C’était vrai, et, devant la fumée qui se faisait plus épaisse et plus acre, nos trois amis durent fuir. Mais le boyau qui reliait les deux grottes était plutôt comme la cheminée d’une fournaise, et la fumée s’y engouffrait, forçant toujours à reculer les trois êtres qui l’habitaient. Elle les suivit jusqu’à la grotte contenant la pépite, mais là, elle monta en capricieuses spirales et s’échappa par quelques fissures de la voûte.

— Nous allons déjeuner dans ce lieu pour la dernière fois, dit Pierre, le matin, car nous partirons d’ici dans une demi-heure. Il revenait de la coulée, et son visage respirait la joie.

Le lecteur a probablement deviné quels étaient les ennemis des trois hommes enfermés dans le souterrain de la Pipe ?

Nous avons dit que les Assinibouëls en traversant la rivière en face du fort avaient détaché quelques uns des leurs sur la piste encore fraîche de Pierre.

Cette meute suivait Brossard, adopté par cette tribu de peaux-cuivrées. Le drôle s’était dit, en apercevant les traces des trois raquetteurs, que M. de la Vérendrye ou M. de Noyelles, voire les deux, avaient dû passer par là, se rendant à la fameuse cachette mentionnée dans les papiers de l’amulette.

Il n’avait pas tardé à se rapprocher et à reconnaître M. de Noyelles et ses aides.

Il les laissa continuer leur marche, voulant découvrir leur secret. Lorsqu’ils pénétrèrent dans la grotte il se dit qu’enfin il les tenait !

C’est lui qui envoya deux balles, l’une au Renard, l’autre dans la porte, le soir, au moment du repas des hommes qu’il traquait ; et c’est lui encore qui fit un brasier immense à l’entrée de la grotte pour asphyxier ceux qu’il y savait enfermés.

Mais ses desseins ne devaient aboutir à rien.

Un matin, le cinquième depuis qu’il poursuivait Pierre, il vit à l’est un panache de vapeur épaisse balayé par la brise très fraîche qui soufflait de l’ouest. Ne comprenant pas exactement ce que cela signifiait, mais ayant un vague pressentiment que la grotte recelait une issue autre que l’entrée surveillée par ses Assinibouëls, et que la fumée avait suivi cette voie, il voulut s’assurer du fait par lui-même.

Il rassembla quelques hommes et s’élança vers l’endroit d’où la fumée sortait encore, à l’autre bout de la Pipe.

Comme il s’arrêtait à la petite sapinière décrite sur la seconde carte de l’amulette, il aperçut une chose étrange qu’il reconnut bientôt.

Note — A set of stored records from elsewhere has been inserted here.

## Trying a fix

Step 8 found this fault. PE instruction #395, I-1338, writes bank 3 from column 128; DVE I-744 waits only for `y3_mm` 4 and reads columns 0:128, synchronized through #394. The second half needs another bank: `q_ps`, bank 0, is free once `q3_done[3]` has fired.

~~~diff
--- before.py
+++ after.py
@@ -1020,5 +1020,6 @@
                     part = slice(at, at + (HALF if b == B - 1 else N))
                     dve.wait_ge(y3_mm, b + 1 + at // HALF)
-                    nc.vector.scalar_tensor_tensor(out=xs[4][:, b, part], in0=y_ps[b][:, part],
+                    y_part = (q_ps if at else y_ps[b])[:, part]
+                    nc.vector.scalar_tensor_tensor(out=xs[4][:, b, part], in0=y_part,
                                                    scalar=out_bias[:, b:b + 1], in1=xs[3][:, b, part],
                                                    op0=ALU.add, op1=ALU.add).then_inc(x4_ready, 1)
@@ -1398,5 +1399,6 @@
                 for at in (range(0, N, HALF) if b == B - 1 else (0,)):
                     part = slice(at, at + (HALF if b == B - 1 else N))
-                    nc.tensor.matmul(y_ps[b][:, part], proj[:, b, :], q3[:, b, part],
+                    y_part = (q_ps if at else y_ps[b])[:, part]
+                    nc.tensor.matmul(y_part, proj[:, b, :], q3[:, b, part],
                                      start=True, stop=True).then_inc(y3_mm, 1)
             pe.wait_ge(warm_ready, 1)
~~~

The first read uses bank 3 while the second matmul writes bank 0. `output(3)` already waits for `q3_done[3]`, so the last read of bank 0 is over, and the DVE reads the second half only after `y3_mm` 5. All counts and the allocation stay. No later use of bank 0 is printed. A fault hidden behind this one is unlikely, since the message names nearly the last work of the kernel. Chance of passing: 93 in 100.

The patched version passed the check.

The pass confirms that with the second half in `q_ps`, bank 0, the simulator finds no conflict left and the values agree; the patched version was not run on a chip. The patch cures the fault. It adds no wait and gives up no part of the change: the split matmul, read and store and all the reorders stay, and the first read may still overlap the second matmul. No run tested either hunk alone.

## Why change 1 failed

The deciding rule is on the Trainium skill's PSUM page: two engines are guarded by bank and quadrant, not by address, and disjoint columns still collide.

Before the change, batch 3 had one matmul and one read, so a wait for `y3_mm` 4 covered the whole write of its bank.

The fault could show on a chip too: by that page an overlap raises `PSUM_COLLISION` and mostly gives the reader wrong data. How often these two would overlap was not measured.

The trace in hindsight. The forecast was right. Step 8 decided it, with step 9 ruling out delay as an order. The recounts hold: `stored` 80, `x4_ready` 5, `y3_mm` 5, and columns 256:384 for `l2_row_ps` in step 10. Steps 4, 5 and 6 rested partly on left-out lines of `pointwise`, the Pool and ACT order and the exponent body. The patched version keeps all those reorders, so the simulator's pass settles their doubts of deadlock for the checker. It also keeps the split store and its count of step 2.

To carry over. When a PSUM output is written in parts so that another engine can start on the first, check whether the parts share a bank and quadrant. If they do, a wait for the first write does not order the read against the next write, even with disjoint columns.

Poussant un cri de rage, il redoubla de vitesse, mais il était écrit qu’il serait en retard.

Un grand traîneau, muni de trois patins, deux à l’avant et le dernier en arrière, formant gouvernail, venait de sortir de la coulée, tiré par Pierre et ses aides.

Ce traîneau singulier avait un mât dont la voile — une voile carrée — était composée des couvertures de laine apportées par monsieur de Noyelles pour se garantir du froid, le soir.

Cette voile mesurait dix pieds de large par douze de hauteur.

Aussitôt hors de le coulée, les trois hommes prirent place sur le traîneau, Pierre à la barre et le Renard et son frère sur le gaillard d’avant, c’est-à-dire chacun sur un patin.

En entendant le cri de Brossard, les gens du voilier à patin tournèrent la tête et reconnurent le misérable qui voulait leur vie et leur or.

La voile s’enfla, et le traîneau s’ébranla.

Brossard et ses hommes arrivaient.

— Dieu nous soit en aide ! murmura de Noyelles.

Et il fit le signe de la croix.

Mais le vent augmenta et Pierre eut la satisfaction de voir son travail couronné de succès ; le traîneau, maintenant bien enlevé, glissait sur la surface durcie de la neige, comme un oiseau qui rase la cime des vagues.

Chaque instant voyait sa vitesse s’accroître jusqu’à son plus haut degré.

Les deux Yhatchéilinis se tenaient solidement cramponnés à leur poste, probablement un peu effrayés de cette allure rapide qu’ils n’avaient jamais éprouvée auparavant.

Pierre calme et souriant gouvernait bien.

Ils étaient sauvés !

Il va sans dire que l’or qu’ils allaient chercher n’avait pas été abandonné à la Pipe.